I have made the acquaintance of two. One, a lovely colleague; the other, an elderly Great Great Great Aunt. The latter was in fact christened ‘Lilian Rhoda’ but was known by her middle name. I only remember meeting her once – a very sharp old lady I recall – and she died, at the respectable age of 101, when I was only eight. I can trace my love of family history back to her as she spent many years tracing the ‘Walne’ family line long before I was thought of. She inspired my father to investigate our heritage, who in turn inspired me.

Still, back to the topic of the blog.

Rhoda (or Rhodeia, Rhodia, Rhodie, Rhody, Roda, Rodi, Rodie, Rodina). According to thinkbabynames.com, of Greek origin and meaning ‘Rose’ or ‘woman from Rhodes’ (‘Rhodes’ was also derived from the Greek for ‘rose’).

A quick search on my own family tree reveals three women on my direct line with the first name ‘Rhoda’ since 1800 – about 10% of my Grandmothers after that date. Hardly as common as ‘Elizabeth’ (over a third of them, without counting those with Elizabeth as a second name – to think my parents didn’t think it was a family name when they christened me…!) but prominent no less.

In 1880 the name featured in the top 200 girls’ names. Perhaps for its biblical connotations I wonder? Rhoda was noted as a servant girl in Acts 12:12-15.

By 1930 however its popularity dropped to about 300th most common name. By 1940 it had fallen to approximately 500th and by 1960 had crashed to around 900th. Since then it has likely fallen even further.

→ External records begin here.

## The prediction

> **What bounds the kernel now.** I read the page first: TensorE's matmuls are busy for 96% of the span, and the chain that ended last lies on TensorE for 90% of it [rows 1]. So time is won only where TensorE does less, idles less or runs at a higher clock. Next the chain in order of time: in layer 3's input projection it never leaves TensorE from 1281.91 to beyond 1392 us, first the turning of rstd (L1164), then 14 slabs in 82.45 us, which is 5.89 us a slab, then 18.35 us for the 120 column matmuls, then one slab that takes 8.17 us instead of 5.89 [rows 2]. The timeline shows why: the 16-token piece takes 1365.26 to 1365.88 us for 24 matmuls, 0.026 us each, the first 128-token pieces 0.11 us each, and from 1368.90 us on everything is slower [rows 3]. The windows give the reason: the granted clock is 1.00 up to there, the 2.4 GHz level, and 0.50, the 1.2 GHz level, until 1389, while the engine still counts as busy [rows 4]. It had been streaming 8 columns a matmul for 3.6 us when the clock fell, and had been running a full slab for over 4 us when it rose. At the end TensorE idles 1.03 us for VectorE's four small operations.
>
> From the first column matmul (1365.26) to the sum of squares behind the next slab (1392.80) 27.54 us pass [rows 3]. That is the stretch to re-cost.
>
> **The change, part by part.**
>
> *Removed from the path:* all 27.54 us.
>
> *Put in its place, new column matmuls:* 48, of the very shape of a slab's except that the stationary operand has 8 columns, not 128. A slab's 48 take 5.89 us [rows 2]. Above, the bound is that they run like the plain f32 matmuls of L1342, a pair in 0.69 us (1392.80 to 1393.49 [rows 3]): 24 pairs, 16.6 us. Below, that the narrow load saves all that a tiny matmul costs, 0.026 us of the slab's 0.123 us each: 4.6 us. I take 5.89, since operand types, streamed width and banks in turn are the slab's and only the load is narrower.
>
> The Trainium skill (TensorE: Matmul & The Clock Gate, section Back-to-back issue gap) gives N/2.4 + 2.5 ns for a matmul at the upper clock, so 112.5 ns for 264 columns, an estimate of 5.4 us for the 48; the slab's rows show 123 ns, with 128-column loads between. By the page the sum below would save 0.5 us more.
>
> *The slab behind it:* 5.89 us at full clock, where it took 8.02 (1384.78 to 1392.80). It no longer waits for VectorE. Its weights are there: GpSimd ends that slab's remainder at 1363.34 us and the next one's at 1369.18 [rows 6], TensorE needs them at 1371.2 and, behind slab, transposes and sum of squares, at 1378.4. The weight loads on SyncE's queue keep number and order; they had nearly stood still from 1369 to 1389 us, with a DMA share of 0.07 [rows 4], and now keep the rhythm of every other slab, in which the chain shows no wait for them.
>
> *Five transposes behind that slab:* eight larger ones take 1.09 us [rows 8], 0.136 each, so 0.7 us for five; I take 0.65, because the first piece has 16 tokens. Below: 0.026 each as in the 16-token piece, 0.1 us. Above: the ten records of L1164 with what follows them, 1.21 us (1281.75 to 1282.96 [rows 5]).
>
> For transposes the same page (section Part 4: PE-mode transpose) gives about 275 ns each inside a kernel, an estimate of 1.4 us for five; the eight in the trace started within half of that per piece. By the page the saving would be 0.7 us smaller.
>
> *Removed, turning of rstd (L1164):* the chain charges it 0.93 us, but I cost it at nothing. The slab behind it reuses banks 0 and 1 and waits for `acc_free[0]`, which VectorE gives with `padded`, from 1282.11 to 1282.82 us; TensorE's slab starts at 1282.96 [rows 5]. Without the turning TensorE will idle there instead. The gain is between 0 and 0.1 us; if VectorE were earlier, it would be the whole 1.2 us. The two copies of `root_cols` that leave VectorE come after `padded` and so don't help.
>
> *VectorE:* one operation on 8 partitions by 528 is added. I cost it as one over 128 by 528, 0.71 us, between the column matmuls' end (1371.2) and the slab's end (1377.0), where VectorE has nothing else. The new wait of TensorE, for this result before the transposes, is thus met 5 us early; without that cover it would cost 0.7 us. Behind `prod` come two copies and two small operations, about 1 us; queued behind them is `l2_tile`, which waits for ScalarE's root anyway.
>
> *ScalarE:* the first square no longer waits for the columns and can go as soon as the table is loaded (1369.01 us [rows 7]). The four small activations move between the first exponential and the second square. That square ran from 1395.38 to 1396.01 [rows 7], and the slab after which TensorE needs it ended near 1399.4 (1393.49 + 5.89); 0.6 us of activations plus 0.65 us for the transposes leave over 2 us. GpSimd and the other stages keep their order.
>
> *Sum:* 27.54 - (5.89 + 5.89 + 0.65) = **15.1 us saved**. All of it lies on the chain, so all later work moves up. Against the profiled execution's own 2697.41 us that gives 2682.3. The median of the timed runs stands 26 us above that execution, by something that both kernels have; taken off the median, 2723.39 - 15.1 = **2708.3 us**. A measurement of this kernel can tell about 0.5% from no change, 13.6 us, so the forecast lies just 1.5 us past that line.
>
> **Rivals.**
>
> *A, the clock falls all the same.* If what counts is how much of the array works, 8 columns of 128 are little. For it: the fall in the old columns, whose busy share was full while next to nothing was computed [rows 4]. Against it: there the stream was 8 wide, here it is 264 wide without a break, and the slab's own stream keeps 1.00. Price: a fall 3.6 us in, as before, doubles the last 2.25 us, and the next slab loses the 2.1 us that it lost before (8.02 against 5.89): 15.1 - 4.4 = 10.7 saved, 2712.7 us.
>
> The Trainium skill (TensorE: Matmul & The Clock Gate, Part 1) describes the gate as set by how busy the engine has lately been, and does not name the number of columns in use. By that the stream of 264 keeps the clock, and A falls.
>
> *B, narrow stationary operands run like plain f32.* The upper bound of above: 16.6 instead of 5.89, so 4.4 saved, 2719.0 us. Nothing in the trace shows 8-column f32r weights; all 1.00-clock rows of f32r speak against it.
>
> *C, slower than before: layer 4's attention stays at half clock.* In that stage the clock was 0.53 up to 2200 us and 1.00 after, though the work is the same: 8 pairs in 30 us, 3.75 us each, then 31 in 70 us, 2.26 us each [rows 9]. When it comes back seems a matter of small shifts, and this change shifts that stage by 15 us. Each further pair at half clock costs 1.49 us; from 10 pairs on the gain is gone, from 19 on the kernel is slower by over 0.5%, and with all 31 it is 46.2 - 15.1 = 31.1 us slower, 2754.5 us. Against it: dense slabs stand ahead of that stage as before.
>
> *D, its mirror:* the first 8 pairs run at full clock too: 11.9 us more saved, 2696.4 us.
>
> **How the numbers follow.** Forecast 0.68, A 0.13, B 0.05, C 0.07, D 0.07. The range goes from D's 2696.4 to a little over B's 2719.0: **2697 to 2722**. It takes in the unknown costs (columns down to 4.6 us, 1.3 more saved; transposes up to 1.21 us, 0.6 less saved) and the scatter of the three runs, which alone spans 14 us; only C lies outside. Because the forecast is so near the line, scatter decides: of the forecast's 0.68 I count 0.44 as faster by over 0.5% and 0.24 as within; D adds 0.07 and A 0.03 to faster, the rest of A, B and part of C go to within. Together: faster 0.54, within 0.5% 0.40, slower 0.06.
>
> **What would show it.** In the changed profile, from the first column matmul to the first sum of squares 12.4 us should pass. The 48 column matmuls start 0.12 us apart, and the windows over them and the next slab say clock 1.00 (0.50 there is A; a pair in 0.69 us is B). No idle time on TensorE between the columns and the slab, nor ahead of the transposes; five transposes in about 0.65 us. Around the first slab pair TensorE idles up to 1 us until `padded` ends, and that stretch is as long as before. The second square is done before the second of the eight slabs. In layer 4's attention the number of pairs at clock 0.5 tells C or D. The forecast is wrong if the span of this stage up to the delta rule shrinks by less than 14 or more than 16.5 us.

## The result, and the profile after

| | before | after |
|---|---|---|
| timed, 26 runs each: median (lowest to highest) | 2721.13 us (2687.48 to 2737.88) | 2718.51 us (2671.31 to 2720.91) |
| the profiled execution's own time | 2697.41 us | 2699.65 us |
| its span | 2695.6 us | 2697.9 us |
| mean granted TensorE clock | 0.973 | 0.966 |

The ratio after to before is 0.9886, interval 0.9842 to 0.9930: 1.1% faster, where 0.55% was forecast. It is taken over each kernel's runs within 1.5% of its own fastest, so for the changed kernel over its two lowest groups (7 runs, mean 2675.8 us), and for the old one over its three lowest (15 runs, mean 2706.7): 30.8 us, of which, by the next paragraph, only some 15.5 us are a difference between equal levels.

A quick search of Wikipedia reveals a 1970s sitcom of the same name – but I admit I’ve never seen it. There is also a brief smattering of ‘famous’ Rhodas and a couple of prominent female characters in books of the Victorian and Edwardian eras.

I imagine, as so many other things, the name simply fell out of fashion. Still, with names such as ‘Stanley’ and ‘Florence’ resurging in popularity over the last couple of years, perhaps it is only a matter of time before the name reappears.


“Here, Miss.”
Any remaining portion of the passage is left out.